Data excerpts

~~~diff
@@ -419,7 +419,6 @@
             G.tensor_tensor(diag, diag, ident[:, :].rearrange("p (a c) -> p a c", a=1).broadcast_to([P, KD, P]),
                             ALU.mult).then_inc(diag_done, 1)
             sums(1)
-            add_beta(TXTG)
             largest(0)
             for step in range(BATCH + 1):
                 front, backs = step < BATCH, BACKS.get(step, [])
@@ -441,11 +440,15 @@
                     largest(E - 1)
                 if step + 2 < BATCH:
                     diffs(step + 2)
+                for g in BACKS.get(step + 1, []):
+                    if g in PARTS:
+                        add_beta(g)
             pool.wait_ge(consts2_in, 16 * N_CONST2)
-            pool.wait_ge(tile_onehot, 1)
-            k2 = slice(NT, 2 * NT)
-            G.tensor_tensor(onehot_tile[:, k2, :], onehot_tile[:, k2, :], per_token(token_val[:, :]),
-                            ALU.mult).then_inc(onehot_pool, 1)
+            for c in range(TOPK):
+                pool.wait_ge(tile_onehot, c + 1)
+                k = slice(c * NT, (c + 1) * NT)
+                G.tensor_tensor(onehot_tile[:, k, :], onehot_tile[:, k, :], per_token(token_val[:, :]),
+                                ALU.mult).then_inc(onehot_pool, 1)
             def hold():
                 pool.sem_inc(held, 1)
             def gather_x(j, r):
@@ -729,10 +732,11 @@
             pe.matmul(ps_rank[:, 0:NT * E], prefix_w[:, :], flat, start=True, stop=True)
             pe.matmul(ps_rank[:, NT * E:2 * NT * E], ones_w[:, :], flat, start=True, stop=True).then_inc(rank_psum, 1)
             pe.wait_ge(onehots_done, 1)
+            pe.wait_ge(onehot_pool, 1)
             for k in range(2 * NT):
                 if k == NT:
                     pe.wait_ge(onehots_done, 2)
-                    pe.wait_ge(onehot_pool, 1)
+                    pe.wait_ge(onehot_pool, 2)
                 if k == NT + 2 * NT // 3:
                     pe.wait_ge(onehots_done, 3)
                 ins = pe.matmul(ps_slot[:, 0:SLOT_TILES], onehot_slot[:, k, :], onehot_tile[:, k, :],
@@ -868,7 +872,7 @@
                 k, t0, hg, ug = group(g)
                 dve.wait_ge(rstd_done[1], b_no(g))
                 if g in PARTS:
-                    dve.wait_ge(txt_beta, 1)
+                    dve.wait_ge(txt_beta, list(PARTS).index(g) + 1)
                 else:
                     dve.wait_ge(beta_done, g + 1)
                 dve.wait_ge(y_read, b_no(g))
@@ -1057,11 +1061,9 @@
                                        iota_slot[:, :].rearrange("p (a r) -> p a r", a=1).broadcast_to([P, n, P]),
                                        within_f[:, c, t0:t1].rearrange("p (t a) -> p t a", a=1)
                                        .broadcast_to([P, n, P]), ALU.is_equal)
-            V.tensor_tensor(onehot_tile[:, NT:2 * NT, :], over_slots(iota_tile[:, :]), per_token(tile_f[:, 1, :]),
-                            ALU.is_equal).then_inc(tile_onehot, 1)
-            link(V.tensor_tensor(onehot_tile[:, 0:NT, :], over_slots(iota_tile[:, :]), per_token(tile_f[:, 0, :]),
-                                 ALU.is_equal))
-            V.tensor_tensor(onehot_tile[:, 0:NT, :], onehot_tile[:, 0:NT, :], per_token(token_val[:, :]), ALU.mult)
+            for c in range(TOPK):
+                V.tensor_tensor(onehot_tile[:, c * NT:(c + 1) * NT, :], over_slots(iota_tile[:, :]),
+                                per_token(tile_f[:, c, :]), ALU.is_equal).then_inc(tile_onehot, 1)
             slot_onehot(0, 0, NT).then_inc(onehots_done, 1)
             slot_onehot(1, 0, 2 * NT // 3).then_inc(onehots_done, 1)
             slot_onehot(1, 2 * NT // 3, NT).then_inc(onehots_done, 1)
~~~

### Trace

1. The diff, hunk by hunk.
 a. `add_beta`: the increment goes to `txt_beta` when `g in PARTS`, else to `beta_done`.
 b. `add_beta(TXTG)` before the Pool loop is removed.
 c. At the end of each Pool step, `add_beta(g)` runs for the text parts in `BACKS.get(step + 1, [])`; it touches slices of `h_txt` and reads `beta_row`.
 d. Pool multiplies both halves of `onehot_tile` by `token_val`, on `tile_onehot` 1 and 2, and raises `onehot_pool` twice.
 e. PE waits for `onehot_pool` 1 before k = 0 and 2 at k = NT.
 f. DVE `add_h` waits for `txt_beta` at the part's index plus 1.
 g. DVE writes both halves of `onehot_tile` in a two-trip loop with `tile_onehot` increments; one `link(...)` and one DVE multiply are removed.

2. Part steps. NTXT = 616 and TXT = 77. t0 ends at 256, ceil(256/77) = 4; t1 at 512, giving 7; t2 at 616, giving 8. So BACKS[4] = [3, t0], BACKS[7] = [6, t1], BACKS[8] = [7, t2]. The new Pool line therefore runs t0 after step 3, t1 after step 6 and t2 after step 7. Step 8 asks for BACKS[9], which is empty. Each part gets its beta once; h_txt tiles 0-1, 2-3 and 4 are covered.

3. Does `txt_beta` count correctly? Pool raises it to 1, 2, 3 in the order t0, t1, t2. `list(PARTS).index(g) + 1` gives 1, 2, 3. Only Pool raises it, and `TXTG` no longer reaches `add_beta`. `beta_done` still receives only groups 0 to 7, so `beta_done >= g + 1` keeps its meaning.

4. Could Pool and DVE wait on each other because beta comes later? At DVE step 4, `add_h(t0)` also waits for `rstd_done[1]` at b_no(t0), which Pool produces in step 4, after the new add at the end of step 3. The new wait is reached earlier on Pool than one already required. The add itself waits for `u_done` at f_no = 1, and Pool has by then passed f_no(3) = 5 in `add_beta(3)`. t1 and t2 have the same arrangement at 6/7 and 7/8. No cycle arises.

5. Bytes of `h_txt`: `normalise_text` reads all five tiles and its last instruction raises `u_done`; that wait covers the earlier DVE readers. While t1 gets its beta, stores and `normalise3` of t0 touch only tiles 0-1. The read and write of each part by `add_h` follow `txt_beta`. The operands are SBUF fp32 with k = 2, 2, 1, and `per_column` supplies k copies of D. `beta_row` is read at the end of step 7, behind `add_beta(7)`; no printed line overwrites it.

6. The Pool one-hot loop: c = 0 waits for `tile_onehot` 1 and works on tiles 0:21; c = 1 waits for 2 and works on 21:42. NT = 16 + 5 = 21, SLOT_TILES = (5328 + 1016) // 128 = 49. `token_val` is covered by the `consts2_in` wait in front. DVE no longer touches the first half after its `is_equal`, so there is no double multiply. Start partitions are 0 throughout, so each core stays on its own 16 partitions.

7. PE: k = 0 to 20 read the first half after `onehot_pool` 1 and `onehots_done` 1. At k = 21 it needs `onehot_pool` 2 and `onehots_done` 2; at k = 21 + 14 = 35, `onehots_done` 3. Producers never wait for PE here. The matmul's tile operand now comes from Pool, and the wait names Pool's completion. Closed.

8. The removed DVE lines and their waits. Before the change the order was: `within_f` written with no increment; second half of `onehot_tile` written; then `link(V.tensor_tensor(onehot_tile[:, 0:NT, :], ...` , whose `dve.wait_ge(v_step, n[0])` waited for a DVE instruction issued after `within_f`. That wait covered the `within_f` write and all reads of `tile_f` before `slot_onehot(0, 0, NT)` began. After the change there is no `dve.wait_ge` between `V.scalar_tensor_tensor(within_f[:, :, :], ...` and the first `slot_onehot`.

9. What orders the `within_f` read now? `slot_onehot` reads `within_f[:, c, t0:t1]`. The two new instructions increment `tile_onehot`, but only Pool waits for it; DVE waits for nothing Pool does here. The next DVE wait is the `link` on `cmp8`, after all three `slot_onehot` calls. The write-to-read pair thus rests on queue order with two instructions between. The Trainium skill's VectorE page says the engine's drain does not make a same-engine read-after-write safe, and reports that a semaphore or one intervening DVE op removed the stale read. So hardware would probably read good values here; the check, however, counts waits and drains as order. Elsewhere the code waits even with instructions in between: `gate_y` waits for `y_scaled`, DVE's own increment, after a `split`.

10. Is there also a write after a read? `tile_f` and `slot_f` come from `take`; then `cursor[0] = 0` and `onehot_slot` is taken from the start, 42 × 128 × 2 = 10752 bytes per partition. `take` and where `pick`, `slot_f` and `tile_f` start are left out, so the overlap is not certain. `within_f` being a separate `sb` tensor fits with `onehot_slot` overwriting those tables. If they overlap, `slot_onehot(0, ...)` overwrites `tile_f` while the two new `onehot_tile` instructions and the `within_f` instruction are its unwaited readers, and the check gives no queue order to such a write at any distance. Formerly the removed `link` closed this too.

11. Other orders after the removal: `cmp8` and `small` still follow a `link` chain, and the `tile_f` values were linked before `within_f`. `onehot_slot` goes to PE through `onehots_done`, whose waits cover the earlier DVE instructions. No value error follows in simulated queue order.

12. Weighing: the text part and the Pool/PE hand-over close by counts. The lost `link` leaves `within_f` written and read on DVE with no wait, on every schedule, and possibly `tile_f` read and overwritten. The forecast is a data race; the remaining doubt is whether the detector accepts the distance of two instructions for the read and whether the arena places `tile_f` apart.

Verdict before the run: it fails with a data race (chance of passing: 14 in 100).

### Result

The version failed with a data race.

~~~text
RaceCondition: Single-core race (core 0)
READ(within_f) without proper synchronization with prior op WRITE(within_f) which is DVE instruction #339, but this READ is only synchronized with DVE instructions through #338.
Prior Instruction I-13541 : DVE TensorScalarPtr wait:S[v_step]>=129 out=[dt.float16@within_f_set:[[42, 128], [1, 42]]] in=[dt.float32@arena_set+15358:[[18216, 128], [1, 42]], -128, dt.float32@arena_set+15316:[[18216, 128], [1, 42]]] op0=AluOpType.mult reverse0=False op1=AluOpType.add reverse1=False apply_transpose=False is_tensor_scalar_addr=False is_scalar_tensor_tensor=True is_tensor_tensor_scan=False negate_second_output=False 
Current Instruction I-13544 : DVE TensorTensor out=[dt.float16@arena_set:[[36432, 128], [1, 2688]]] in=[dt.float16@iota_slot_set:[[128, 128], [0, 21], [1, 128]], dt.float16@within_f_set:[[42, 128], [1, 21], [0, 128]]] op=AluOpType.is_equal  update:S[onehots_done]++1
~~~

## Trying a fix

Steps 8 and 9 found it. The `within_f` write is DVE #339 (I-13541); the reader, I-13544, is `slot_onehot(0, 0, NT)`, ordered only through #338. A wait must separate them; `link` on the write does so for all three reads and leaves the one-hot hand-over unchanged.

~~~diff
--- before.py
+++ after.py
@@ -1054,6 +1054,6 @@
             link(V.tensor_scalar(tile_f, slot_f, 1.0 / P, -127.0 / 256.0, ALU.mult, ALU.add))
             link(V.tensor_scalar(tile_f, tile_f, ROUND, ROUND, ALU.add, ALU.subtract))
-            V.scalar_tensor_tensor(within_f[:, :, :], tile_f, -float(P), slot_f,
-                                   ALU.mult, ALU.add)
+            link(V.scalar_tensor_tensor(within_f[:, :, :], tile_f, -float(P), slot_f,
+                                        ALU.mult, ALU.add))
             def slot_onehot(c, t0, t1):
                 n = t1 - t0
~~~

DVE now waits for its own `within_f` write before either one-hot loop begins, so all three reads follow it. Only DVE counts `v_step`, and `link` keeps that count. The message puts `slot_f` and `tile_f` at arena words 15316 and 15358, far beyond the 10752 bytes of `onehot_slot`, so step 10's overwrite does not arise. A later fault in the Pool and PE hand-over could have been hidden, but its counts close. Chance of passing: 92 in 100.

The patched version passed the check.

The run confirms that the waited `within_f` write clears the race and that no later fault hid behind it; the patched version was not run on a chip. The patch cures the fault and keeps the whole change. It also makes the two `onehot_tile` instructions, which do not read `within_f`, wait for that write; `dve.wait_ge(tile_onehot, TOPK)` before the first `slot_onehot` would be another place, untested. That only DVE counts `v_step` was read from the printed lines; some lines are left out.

* _What this task involves_:
Using the entries above, return exactly the lines from the line with "READ(within_f) without proper" to the line with "Prior Instruction I-13541", counting both of those lines.

* _Result of this exercise_:
READ(within_f) without proper synchronization with prior op WRITE(within_f) which is DVE instruction #339, but this READ is only synchronized with DVE instructions through #338.
Prior Instruction I-13541 : DVE TensorScalarPtr wait:S[v_step]>=129 out=[dt.float16@within_f_set:[[42, 128], [1, 42]]] in=[dt.float32@arena_set+15358:[[18216, 128], [1, 42]], -128, dt.float32@arena_set+15316:[[18216, 128], [1, 42]]] op0=AluOpType.mult reverse0=False op1=AluOpType.add reverse1=False apply_transpose=False is_tensor_scalar_addr=False is_scalar_tensor_tensor=True is_tensor_tensor_scan=False negate_second_output=False 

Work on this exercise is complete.